* _TRY IT_
The lines from the first line of the entries through the line containing "weigh(7, 1)" are to be repeated exactly, with both of those lines included.

Records from a data source

┄┄┄┄┄┄┄┄┄┄┄┄┄┄┄┄┄┄┄┄

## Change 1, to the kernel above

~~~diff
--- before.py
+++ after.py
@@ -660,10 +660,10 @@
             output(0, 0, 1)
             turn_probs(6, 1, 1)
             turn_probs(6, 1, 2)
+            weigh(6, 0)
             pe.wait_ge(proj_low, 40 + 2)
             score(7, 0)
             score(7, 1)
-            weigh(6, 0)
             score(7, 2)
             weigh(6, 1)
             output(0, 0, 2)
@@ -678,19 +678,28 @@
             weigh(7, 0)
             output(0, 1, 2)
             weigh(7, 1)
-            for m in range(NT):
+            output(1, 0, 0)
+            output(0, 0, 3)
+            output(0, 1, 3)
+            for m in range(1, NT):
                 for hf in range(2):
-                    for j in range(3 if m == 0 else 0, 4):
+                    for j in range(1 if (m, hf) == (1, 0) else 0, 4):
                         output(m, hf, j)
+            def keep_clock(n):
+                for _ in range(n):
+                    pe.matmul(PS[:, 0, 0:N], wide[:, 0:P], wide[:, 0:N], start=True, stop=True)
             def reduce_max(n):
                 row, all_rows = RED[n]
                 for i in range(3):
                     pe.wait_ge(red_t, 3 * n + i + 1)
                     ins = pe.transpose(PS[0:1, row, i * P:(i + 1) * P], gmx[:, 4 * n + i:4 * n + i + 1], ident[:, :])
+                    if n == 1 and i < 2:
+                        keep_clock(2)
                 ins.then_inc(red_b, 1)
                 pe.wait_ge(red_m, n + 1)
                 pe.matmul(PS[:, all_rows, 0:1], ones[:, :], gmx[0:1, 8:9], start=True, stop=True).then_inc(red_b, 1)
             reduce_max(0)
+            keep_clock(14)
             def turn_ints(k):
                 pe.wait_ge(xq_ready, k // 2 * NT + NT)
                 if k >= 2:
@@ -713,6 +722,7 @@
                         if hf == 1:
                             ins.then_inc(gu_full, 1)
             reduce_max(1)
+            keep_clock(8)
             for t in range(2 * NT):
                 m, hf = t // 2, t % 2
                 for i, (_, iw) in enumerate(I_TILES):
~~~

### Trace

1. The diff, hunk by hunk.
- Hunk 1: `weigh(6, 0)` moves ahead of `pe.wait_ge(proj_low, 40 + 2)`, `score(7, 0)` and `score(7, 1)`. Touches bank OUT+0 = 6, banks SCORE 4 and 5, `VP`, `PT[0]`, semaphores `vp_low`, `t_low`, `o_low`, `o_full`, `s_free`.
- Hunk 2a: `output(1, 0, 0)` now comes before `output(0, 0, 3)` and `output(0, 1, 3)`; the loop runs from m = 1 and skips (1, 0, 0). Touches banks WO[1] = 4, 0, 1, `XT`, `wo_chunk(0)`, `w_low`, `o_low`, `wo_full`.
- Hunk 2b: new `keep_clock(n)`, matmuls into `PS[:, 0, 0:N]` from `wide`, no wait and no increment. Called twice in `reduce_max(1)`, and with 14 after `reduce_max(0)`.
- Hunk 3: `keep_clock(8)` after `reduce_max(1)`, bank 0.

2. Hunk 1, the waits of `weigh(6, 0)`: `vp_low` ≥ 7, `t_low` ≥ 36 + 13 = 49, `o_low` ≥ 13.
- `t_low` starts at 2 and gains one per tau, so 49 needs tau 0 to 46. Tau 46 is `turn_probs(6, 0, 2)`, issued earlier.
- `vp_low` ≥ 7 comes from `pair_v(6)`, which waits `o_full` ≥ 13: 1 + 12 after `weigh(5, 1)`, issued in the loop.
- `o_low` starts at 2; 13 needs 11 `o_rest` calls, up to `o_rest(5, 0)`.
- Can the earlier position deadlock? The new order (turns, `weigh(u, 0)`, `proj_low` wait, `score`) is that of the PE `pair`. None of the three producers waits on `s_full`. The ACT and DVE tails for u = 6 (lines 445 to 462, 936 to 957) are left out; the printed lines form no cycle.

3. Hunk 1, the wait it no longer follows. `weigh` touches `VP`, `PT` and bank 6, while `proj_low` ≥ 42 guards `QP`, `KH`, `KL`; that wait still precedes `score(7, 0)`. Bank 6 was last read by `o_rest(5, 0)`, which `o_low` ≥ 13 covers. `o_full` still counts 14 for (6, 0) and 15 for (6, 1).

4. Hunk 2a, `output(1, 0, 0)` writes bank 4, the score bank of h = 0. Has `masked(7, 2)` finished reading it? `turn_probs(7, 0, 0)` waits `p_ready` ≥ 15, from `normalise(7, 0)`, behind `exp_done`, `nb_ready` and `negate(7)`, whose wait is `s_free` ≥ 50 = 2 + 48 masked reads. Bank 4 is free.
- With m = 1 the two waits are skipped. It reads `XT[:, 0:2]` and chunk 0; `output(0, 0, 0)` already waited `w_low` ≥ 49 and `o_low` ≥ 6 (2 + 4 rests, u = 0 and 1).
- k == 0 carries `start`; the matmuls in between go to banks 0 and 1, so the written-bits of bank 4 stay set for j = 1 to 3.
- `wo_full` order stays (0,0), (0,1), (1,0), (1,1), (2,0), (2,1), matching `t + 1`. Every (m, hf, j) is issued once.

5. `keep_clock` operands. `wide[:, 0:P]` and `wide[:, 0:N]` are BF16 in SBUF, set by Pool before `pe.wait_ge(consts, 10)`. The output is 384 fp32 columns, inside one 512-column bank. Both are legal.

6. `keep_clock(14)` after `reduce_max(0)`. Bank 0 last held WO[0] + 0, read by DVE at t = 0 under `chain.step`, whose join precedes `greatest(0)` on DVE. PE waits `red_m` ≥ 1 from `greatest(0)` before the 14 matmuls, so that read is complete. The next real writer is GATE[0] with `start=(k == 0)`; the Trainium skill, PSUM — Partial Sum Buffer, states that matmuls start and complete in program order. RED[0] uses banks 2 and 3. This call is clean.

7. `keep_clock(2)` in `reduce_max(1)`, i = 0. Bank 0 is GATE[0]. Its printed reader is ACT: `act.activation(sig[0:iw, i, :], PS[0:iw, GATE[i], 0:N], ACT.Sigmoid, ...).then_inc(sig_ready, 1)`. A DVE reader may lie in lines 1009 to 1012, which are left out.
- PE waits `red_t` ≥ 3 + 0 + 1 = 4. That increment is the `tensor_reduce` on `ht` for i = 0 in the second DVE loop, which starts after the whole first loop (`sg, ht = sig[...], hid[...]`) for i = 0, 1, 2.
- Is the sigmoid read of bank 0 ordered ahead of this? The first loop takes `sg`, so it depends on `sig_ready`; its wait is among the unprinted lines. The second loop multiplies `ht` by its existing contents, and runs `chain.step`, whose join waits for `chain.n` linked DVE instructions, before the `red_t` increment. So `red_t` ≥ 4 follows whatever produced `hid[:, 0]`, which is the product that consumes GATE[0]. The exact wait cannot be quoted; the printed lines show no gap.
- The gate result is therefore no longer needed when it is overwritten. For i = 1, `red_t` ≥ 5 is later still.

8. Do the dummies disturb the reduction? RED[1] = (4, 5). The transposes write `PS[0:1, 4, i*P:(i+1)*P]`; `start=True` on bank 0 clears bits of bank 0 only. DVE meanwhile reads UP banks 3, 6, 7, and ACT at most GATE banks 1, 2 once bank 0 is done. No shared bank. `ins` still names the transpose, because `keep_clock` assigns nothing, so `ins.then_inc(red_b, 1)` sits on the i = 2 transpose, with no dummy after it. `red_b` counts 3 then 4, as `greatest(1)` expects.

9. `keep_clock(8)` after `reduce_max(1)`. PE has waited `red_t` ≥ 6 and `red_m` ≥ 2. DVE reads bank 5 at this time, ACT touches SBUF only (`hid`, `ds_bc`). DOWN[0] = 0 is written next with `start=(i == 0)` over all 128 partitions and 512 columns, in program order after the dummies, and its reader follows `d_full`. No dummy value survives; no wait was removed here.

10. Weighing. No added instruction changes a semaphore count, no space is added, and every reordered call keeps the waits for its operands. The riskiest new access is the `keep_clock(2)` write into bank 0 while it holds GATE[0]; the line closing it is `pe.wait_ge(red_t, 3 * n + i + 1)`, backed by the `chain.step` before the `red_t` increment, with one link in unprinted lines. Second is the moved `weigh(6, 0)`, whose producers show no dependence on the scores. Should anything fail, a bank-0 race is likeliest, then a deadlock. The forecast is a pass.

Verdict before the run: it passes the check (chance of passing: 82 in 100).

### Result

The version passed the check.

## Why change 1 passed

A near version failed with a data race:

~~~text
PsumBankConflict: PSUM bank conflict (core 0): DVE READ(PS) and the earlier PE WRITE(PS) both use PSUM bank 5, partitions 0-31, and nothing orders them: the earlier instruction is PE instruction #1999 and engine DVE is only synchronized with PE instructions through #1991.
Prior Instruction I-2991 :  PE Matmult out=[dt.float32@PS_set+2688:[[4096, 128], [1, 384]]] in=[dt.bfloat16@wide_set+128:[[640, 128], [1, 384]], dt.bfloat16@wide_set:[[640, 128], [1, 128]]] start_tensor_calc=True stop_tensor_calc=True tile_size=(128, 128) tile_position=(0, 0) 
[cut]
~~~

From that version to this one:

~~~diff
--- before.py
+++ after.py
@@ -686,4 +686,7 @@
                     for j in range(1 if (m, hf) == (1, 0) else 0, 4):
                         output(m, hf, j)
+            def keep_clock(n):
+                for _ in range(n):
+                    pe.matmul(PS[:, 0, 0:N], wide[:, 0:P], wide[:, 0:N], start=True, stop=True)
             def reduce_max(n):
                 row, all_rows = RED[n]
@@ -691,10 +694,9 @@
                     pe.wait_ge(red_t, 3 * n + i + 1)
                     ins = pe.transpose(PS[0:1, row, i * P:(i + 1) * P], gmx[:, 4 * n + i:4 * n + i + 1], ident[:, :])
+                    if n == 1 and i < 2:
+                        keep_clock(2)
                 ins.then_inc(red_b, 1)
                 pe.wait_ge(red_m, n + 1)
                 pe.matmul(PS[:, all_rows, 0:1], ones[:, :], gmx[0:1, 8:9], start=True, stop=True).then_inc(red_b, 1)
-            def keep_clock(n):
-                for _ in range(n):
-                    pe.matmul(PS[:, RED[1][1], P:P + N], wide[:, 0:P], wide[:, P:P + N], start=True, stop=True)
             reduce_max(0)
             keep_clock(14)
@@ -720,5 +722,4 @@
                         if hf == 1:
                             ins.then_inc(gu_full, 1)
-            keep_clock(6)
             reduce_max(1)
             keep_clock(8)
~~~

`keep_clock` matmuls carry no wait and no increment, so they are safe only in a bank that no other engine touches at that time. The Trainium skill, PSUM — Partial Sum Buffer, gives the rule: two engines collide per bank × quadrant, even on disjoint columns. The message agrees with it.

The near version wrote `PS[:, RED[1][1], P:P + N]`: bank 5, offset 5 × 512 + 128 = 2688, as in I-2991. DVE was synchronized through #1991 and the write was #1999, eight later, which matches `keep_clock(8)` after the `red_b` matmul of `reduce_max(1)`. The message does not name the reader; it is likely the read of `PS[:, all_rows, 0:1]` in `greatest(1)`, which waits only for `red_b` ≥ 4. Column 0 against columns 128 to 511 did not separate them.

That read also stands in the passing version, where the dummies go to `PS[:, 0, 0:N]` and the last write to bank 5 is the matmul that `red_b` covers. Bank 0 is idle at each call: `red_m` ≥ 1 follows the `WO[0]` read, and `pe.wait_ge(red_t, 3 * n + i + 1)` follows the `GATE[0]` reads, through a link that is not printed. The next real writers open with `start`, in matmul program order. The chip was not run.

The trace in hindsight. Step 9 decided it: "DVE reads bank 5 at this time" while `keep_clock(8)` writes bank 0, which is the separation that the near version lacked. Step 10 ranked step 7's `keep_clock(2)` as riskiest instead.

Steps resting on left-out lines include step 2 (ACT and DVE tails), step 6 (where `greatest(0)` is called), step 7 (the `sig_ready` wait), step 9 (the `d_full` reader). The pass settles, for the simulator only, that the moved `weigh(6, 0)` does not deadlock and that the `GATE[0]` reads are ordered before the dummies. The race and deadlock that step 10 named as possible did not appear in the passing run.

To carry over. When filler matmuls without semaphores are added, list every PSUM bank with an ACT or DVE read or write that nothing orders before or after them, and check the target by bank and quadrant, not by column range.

┄┄┄┄┄┄┄┄┄┄┄┄┄┄┄┄┄┄┄┄

* _WRITTEN SOLUTION_
## Change 1, to the kernel above

~~~diff
--- before.py
+++ after.py
@@ -660,10 +660,10 @@
             output(0, 0, 1)
             turn_probs(6, 1, 1)
             turn_probs(6, 1, 2)
+            weigh(6, 0)
             pe.wait_ge(proj_low, 40 + 2)
             score(7, 0)
             score(7, 1)
-            weigh(6, 0)
             score(7, 2)
             weigh(6, 1)
             output(0, 0, 2)
@@ -678,19 +678,28 @@
             weigh(7, 0)
             output(0, 1, 2)
             weigh(7, 1)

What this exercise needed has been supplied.